**Source data**
※
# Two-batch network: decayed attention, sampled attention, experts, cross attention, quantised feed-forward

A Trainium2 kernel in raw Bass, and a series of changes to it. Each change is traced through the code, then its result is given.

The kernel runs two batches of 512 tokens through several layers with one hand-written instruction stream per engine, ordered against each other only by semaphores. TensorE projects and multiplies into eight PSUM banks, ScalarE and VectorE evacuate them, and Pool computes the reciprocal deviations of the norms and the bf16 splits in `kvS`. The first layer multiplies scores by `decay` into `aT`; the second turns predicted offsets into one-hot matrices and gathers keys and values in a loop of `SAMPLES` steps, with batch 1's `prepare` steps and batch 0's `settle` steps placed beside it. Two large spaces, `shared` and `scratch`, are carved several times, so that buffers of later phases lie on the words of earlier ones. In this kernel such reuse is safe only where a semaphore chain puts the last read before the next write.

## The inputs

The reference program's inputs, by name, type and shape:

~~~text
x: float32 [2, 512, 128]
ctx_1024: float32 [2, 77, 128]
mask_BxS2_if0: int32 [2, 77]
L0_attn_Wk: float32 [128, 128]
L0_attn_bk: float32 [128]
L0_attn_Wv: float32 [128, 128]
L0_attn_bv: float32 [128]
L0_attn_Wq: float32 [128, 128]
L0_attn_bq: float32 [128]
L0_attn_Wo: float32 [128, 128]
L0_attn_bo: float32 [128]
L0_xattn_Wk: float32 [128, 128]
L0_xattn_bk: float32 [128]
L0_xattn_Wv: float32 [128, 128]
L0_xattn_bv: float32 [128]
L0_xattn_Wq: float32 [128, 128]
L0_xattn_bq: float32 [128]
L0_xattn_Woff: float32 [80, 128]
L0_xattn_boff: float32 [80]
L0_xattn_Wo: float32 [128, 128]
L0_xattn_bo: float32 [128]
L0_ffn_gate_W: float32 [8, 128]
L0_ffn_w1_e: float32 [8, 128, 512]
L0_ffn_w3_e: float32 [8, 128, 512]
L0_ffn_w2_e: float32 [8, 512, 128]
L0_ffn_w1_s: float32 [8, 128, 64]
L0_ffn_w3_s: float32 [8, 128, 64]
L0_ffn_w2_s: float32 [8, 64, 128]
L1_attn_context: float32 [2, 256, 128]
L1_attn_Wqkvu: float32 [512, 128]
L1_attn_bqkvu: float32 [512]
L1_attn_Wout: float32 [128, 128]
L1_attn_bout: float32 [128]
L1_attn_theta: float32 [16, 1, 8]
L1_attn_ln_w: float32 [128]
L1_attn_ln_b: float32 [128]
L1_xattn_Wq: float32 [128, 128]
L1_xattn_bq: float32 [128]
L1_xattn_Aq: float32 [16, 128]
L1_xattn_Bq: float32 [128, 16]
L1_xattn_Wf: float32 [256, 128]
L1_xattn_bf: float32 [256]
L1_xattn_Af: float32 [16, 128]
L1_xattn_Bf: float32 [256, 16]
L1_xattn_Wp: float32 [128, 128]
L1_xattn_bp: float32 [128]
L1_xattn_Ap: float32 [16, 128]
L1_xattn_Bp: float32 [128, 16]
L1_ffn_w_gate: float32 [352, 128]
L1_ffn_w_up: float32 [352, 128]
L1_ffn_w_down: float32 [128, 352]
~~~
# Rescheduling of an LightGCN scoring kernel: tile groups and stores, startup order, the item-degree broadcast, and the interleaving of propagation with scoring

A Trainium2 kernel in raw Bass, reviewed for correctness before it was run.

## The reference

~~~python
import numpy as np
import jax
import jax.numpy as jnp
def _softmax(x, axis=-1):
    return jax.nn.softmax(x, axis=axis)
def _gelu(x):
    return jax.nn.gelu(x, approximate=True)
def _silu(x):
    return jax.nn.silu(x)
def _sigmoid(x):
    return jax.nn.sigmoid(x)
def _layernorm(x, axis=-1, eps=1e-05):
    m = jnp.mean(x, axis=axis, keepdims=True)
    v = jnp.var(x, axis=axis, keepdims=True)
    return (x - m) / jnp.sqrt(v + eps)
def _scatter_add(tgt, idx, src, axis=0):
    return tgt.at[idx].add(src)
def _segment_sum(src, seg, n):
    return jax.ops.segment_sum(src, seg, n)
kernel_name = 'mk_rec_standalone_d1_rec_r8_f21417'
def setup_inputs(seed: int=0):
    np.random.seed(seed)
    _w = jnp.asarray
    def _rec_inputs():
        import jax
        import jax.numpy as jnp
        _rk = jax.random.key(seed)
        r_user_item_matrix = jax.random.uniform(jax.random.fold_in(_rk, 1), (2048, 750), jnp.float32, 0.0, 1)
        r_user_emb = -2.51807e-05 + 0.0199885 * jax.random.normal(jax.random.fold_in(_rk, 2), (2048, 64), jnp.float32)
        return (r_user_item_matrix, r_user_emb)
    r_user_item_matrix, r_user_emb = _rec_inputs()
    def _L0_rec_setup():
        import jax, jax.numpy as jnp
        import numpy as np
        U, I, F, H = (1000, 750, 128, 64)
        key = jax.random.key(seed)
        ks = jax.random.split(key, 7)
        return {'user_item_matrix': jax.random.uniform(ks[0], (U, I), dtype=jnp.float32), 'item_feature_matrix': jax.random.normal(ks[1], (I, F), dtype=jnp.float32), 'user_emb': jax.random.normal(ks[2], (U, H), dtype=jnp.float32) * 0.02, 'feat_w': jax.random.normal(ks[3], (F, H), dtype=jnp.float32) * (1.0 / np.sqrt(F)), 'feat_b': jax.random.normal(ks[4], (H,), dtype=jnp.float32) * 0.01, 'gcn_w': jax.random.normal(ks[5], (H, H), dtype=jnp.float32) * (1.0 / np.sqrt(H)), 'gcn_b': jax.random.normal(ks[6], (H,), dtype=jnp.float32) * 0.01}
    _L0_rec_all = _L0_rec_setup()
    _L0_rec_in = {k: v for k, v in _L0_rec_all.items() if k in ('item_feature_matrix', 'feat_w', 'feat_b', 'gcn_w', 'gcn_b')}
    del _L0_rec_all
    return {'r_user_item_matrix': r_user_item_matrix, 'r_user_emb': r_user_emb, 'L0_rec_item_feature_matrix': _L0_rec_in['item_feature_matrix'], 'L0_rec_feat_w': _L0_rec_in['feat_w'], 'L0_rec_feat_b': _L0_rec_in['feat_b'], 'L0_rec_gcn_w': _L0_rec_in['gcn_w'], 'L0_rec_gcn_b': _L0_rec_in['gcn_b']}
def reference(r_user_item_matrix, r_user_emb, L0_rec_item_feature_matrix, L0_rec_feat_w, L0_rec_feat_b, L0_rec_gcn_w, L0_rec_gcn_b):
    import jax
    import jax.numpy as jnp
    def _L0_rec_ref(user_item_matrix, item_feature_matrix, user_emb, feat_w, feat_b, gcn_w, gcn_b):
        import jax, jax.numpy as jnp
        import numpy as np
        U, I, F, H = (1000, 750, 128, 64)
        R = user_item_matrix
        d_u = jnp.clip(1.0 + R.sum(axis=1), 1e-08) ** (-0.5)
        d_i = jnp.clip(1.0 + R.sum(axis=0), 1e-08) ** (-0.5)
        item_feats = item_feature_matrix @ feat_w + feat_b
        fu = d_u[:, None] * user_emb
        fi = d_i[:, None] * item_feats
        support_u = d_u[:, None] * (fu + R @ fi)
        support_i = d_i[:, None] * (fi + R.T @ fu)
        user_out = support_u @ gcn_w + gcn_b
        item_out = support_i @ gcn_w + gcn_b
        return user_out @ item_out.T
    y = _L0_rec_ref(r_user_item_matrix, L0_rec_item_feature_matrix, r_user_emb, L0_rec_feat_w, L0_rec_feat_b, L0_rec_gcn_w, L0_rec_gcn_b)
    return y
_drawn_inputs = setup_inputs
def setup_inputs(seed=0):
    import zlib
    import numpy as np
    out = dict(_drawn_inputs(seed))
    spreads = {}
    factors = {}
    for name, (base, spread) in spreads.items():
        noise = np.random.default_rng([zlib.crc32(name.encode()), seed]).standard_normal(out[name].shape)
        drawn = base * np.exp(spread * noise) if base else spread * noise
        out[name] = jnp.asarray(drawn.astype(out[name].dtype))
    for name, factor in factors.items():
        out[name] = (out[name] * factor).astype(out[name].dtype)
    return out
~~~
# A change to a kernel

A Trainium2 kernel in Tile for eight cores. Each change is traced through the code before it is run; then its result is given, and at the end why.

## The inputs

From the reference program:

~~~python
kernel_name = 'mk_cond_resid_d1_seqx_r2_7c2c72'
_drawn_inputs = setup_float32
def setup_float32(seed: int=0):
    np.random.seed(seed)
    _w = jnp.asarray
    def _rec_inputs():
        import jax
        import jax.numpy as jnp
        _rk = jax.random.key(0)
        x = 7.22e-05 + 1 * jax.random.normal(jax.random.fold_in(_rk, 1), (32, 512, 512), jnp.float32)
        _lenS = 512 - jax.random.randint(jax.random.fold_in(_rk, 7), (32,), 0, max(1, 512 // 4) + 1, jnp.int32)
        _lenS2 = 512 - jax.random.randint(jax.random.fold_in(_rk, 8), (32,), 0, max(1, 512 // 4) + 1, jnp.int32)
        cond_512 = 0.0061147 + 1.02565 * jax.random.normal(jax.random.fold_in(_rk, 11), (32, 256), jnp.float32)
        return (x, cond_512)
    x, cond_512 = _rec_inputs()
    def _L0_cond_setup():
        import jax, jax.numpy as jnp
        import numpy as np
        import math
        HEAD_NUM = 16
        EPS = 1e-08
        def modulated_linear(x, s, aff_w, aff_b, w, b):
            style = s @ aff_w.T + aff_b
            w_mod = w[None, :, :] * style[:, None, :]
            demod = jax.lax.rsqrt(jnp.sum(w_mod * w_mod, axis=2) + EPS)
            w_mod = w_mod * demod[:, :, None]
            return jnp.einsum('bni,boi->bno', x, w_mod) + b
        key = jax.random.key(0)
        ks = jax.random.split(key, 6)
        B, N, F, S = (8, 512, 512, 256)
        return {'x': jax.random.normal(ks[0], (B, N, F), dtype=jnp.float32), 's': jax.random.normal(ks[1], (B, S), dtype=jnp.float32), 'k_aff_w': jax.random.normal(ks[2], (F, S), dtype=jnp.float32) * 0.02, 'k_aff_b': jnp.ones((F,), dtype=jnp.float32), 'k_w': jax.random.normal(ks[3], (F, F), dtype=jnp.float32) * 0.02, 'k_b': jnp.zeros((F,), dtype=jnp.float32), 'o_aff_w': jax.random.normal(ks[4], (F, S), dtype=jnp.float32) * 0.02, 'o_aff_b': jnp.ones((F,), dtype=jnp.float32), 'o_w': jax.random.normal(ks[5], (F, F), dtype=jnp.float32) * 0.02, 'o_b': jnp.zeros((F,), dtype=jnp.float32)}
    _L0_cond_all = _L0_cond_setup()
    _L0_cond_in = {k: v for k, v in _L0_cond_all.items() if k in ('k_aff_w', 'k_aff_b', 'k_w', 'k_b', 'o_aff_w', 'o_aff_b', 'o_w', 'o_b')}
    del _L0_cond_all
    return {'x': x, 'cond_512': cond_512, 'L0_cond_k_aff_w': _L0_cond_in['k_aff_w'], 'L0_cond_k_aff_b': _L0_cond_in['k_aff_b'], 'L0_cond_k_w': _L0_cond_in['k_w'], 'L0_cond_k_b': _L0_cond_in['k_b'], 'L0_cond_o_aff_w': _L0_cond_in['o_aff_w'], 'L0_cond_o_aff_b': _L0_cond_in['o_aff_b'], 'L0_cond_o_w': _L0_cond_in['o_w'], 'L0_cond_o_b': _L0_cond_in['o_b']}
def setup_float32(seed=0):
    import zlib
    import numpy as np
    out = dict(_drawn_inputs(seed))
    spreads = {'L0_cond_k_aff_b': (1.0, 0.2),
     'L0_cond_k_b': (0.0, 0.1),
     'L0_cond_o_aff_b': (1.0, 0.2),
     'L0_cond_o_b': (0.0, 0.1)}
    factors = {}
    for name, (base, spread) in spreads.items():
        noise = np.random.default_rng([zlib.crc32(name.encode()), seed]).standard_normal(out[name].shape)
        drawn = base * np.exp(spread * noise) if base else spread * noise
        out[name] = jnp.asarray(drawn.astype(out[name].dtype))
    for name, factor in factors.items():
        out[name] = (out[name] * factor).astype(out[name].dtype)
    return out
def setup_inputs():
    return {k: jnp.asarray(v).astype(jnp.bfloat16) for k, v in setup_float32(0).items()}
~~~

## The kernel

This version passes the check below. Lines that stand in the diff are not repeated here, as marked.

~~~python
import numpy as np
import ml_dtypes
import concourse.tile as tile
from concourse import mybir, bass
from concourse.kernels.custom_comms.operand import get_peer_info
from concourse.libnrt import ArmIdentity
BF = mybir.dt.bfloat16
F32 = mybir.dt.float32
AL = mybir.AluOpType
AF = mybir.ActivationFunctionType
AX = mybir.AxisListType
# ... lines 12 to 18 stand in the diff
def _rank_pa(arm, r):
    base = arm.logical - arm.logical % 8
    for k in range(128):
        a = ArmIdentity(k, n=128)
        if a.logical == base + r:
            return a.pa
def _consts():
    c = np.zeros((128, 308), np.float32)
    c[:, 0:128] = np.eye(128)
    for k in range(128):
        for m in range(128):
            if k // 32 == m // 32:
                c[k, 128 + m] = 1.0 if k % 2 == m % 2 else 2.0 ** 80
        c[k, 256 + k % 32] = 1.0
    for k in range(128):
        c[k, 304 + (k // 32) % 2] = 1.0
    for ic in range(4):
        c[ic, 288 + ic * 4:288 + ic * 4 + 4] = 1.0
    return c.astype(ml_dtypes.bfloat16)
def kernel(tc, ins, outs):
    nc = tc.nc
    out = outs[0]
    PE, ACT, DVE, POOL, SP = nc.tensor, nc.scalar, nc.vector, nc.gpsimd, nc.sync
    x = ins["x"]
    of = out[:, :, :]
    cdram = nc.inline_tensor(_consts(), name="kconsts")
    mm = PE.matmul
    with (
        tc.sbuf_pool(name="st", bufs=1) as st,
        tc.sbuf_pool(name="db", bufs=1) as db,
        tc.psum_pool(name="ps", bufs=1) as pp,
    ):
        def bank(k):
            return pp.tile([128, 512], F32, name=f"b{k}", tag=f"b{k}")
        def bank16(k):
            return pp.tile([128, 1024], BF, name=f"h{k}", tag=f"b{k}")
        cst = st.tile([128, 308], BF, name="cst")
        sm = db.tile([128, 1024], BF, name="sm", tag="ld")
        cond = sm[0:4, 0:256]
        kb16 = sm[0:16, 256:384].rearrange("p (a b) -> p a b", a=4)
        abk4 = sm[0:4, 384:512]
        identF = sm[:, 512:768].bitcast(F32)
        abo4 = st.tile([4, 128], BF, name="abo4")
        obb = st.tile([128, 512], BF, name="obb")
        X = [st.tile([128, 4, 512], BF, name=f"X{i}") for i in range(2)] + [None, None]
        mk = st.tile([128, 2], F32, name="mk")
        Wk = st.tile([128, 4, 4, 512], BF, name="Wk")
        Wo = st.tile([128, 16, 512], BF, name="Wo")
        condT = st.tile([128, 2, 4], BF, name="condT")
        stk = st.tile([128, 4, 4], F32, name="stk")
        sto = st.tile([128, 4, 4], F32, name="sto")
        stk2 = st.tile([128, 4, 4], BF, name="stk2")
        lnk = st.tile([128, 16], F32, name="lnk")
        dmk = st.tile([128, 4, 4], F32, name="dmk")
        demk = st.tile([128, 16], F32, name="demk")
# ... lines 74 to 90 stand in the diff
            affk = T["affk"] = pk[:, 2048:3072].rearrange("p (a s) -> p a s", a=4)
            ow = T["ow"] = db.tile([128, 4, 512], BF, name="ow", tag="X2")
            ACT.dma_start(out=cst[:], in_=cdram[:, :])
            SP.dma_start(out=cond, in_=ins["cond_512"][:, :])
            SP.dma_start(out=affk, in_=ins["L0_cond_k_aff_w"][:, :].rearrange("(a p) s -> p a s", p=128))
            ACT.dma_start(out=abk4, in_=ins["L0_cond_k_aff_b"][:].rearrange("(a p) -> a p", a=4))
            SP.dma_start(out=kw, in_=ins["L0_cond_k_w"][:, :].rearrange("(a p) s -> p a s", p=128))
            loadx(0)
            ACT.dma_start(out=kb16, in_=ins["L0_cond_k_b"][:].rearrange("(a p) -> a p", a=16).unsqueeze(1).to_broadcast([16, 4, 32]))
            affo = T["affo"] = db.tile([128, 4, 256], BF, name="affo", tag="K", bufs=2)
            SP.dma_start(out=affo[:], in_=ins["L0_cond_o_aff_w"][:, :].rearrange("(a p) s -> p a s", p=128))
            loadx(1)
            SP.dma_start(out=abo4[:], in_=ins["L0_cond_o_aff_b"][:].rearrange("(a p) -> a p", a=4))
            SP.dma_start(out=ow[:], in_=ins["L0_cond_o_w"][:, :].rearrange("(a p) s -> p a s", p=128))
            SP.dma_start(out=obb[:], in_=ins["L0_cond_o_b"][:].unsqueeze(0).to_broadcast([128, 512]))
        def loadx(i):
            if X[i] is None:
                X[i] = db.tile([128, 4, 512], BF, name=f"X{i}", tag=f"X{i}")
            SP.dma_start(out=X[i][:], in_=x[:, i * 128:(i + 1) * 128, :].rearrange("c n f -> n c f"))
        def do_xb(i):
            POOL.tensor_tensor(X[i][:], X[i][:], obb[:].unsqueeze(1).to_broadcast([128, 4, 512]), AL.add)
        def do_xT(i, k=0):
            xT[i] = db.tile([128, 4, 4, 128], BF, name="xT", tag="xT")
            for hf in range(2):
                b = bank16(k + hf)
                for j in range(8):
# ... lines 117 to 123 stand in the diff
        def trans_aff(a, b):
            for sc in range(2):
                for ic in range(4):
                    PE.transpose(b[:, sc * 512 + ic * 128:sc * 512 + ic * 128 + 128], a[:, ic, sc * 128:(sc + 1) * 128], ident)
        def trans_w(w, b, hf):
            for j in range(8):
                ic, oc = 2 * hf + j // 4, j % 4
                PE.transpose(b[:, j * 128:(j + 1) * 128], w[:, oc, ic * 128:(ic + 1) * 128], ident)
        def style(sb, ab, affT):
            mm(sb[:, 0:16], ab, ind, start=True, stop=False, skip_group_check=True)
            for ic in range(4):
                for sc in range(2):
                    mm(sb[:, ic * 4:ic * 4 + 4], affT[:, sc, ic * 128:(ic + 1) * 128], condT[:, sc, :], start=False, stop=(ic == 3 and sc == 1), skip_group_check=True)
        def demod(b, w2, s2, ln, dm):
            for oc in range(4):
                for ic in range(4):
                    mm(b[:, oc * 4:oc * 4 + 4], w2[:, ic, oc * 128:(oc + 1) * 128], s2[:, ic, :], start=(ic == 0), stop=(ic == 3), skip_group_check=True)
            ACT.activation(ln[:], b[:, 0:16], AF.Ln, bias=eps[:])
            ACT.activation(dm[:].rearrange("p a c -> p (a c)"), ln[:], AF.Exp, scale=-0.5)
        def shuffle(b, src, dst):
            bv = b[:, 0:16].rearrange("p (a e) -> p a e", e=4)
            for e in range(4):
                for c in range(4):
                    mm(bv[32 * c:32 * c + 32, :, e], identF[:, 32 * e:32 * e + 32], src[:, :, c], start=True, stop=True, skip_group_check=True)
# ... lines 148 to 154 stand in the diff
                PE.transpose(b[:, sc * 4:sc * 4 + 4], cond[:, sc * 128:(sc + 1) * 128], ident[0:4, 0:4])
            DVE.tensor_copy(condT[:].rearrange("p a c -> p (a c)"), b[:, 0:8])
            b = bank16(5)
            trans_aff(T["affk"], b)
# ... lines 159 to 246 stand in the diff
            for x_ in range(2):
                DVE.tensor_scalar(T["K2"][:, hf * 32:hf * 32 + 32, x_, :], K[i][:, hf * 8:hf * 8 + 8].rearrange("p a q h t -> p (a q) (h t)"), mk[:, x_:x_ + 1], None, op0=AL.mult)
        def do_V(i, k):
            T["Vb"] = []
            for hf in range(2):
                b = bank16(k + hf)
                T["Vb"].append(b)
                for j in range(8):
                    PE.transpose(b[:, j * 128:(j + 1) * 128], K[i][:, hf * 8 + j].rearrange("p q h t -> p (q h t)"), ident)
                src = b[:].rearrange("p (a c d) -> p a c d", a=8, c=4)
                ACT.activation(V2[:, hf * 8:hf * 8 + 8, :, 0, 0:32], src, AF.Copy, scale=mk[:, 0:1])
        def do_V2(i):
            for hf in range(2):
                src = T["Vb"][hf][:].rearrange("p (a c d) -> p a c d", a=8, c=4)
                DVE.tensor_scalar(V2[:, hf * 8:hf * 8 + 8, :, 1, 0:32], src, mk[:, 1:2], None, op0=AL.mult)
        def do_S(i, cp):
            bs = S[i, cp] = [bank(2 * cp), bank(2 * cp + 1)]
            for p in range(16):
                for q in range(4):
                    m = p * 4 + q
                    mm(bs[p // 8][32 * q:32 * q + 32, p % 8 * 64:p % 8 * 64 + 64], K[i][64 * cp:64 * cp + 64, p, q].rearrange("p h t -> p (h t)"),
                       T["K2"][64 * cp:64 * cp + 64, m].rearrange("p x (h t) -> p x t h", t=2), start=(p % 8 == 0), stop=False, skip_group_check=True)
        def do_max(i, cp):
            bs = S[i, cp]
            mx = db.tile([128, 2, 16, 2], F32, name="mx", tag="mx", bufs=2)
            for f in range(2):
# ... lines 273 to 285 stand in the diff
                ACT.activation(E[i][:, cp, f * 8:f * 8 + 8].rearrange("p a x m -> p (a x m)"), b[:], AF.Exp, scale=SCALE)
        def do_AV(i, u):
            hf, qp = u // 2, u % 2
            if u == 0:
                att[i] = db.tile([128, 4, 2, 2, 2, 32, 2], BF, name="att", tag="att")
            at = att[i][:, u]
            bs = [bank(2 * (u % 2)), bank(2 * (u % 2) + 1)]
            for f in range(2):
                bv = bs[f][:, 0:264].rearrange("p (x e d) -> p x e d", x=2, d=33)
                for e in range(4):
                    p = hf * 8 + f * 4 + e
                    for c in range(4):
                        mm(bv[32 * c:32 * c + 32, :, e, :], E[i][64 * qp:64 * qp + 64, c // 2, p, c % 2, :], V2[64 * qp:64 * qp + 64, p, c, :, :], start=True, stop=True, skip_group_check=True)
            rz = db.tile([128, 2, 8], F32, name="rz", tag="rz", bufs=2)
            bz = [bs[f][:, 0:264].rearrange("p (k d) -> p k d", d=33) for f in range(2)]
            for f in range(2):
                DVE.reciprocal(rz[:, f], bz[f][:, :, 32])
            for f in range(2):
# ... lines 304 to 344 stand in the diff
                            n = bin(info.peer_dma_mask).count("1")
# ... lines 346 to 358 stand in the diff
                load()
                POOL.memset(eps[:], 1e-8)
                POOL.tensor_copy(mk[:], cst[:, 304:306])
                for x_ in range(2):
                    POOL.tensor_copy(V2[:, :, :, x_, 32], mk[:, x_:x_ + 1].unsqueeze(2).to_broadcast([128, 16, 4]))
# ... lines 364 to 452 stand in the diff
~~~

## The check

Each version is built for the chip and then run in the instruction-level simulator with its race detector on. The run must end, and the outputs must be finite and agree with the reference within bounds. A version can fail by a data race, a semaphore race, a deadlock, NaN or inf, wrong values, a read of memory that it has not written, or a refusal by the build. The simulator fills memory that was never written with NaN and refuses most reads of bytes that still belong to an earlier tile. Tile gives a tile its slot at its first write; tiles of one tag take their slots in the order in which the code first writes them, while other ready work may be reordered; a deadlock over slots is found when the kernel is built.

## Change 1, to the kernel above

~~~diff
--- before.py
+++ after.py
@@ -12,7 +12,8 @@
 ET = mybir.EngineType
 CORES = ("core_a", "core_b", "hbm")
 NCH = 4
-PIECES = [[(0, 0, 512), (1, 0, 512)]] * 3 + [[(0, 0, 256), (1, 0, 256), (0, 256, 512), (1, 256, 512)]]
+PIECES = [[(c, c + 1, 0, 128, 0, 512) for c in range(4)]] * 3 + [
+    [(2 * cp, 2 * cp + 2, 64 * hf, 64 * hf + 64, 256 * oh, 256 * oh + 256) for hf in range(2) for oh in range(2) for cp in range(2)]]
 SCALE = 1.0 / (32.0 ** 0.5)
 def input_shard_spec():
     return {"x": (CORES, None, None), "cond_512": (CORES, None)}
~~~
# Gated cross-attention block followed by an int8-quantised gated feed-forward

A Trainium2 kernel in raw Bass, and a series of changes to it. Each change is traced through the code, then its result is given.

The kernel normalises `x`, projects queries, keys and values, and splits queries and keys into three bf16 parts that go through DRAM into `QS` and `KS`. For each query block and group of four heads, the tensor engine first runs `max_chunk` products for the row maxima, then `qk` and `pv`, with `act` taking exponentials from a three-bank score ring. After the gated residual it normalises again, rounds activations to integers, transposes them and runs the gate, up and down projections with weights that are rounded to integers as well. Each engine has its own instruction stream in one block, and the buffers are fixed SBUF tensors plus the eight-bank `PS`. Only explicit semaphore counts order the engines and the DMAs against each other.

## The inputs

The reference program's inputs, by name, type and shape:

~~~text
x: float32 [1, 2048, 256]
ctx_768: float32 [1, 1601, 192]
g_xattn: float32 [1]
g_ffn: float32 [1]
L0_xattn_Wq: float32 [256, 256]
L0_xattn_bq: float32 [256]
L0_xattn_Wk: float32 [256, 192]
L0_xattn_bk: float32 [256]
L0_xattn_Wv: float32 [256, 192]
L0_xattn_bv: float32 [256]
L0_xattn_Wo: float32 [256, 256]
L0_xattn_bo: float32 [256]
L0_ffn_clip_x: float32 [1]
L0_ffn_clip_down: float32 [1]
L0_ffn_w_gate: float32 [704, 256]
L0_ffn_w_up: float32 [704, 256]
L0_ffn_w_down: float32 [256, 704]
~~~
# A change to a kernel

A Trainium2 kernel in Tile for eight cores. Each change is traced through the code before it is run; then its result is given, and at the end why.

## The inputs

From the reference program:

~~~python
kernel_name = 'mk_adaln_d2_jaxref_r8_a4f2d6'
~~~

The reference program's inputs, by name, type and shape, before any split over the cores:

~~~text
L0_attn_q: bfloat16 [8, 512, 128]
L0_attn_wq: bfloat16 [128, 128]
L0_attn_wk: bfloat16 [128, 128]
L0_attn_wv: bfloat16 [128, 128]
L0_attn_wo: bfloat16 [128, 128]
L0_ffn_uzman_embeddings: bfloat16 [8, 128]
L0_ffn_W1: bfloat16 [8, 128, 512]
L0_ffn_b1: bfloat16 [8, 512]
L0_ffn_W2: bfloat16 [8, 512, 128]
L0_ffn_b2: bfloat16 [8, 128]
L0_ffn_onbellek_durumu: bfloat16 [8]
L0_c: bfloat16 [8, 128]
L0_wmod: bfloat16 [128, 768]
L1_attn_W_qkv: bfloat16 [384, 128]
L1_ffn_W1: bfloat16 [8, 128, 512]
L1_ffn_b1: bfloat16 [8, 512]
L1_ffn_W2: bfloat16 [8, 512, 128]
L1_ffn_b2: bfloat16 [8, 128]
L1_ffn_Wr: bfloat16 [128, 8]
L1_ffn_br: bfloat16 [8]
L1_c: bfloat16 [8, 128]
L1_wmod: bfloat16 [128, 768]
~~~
※
**Task objective**
Starting at the line above that contains "if a.logical == base", write out each line exactly until the line that contains "if k // 32 == m" has been written, and stop there.

**Result of the task**
        if a.logical == base + r:
            return a.pa
def _consts():
    c = np.zeros((128, 308), np.float32)
    c[:, 0:128] = np.eye(128)
    for k in range(128):
        for m in range(128):
            if k // 32 == m // 32:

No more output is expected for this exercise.